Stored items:
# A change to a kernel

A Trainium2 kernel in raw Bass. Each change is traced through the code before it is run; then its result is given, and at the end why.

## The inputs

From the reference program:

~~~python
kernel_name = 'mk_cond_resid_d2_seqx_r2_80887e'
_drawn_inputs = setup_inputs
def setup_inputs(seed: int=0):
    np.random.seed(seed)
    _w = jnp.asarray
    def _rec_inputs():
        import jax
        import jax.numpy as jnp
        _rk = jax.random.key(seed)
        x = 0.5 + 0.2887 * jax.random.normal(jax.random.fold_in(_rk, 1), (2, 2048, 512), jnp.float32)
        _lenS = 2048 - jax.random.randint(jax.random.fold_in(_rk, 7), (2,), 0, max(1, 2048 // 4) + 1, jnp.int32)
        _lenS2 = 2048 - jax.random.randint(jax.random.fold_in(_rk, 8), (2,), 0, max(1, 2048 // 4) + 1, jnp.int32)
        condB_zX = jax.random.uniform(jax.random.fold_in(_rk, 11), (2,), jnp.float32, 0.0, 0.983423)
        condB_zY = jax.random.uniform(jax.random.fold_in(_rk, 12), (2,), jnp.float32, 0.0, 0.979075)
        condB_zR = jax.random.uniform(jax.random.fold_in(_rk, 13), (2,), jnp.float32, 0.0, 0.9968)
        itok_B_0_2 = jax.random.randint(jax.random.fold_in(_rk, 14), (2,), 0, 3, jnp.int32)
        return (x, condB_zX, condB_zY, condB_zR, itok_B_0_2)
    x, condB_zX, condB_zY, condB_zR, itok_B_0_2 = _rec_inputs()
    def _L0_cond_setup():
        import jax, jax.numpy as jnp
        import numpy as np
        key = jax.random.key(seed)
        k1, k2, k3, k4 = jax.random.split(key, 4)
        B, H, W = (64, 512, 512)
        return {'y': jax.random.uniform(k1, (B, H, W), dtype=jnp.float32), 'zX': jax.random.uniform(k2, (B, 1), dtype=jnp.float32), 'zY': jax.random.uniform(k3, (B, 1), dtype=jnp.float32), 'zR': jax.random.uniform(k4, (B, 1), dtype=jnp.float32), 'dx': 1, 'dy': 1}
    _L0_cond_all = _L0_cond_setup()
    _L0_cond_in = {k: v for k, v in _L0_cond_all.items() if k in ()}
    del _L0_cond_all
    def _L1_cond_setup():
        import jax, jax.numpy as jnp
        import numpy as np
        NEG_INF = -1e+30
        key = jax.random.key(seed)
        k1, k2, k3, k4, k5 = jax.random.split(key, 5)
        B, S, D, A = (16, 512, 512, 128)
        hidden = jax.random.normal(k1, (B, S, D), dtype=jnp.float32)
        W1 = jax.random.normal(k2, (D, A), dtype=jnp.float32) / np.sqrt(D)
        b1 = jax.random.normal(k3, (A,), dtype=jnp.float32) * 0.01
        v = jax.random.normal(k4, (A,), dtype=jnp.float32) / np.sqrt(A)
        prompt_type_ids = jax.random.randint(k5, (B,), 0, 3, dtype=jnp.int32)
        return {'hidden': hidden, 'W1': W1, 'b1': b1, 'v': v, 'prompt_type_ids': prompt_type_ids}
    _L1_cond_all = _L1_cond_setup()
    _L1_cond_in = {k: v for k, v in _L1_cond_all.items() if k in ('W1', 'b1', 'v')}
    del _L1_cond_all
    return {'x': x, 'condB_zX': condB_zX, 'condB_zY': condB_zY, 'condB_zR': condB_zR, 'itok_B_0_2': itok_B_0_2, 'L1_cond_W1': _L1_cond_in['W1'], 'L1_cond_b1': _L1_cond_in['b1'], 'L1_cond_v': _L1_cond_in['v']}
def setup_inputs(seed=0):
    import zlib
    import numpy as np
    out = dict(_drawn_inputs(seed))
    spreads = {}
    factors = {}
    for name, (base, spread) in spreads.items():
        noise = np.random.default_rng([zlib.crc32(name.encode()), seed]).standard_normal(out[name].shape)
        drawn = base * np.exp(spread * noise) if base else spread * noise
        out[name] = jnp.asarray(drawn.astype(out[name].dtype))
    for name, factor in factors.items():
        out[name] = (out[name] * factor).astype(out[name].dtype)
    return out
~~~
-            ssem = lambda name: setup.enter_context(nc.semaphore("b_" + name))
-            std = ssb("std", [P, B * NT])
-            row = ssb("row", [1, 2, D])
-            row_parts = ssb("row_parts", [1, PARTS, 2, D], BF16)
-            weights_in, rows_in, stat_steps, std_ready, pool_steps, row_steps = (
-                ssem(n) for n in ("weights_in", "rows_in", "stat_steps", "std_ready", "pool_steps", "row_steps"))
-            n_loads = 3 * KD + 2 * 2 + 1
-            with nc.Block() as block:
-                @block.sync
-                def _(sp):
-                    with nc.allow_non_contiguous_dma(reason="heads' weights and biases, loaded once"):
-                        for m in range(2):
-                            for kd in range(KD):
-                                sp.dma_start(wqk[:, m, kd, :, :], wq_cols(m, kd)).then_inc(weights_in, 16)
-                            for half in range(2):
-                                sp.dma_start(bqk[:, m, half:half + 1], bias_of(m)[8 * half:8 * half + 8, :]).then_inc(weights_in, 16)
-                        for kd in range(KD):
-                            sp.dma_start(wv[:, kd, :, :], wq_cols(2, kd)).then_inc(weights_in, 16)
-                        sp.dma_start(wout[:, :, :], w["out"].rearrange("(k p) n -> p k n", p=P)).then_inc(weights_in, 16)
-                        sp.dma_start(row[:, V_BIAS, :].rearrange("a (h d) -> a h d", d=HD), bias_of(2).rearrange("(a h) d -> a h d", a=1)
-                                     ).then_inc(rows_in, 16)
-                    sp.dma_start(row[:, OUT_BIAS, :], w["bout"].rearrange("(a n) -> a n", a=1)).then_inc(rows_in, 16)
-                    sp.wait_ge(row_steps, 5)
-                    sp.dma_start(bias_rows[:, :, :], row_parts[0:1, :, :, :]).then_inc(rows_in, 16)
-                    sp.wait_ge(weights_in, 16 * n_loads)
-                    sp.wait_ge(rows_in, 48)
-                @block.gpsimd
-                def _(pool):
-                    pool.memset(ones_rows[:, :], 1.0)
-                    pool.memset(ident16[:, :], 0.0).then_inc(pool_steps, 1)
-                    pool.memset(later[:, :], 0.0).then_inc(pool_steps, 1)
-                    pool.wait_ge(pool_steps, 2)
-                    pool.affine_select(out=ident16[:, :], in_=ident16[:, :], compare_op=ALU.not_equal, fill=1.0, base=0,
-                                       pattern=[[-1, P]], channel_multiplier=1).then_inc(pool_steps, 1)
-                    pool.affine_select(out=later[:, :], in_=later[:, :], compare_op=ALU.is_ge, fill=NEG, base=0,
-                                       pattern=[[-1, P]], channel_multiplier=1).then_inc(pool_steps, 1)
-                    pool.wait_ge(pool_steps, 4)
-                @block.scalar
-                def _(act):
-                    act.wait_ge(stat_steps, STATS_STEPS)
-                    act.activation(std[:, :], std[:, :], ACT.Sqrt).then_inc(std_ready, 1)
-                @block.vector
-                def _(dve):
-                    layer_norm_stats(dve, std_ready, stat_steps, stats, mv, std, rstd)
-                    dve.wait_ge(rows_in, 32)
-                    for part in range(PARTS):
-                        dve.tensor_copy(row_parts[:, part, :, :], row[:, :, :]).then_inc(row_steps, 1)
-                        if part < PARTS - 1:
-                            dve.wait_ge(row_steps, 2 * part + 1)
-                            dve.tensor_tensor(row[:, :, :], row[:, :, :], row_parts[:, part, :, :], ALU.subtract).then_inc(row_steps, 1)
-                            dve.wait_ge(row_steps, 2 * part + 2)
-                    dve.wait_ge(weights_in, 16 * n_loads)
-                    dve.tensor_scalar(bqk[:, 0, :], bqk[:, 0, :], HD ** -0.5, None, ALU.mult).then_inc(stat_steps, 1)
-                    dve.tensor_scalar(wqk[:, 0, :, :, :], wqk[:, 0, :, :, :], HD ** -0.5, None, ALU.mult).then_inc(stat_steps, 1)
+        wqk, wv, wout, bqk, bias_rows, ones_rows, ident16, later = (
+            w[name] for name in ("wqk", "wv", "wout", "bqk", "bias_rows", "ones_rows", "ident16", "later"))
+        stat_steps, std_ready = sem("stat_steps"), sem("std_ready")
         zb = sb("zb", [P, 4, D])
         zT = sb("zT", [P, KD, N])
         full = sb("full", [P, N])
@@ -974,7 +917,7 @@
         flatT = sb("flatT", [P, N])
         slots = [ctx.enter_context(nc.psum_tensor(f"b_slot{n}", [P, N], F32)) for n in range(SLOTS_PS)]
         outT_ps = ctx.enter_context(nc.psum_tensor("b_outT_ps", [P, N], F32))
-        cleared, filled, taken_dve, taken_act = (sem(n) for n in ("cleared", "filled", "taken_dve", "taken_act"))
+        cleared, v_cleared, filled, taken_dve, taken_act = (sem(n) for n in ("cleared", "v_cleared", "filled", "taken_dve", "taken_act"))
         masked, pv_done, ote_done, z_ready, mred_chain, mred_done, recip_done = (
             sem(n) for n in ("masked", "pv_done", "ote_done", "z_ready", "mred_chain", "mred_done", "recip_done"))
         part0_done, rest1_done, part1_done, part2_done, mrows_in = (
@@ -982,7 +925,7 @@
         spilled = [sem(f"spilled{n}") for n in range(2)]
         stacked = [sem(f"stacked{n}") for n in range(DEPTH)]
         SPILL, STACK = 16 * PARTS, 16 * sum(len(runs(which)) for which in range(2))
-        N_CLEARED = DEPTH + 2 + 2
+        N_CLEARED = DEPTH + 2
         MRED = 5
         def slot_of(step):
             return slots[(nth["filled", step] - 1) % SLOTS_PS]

» **Instructions for the task**:
Up to and including the line with "7), (2,), 0, max(1, 2048", repeat the entries exactly, beginning at their first line.

» **Output**:
# A change to a kernel

A Trainium2 kernel in raw Bass. Each change is traced through the code before it is run; then its result is given, and at the end why.

## The inputs

From the reference program:

~~~python
kernel_name = 'mk_cond_resid_d2_seqx_r2_80887e'
_drawn_inputs = setup_inputs
def setup_inputs(seed: int=0):
    np.random.seed(seed)
    _w = jnp.asarray
    def _rec_inputs():
        import jax
        import jax.numpy as jnp
        _rk = jax.random.key(seed)
        x = 0.5 + 0.2887 * jax.random.normal(jax.random.fold_in(_rk, 1), (2, 2048, 512), jnp.float32)
        _lenS = 2048 - jax.random.randint(jax.random.fold_in(_rk, 7), (2,), 0, max(1, 2048 // 4) + 1, jnp.int32)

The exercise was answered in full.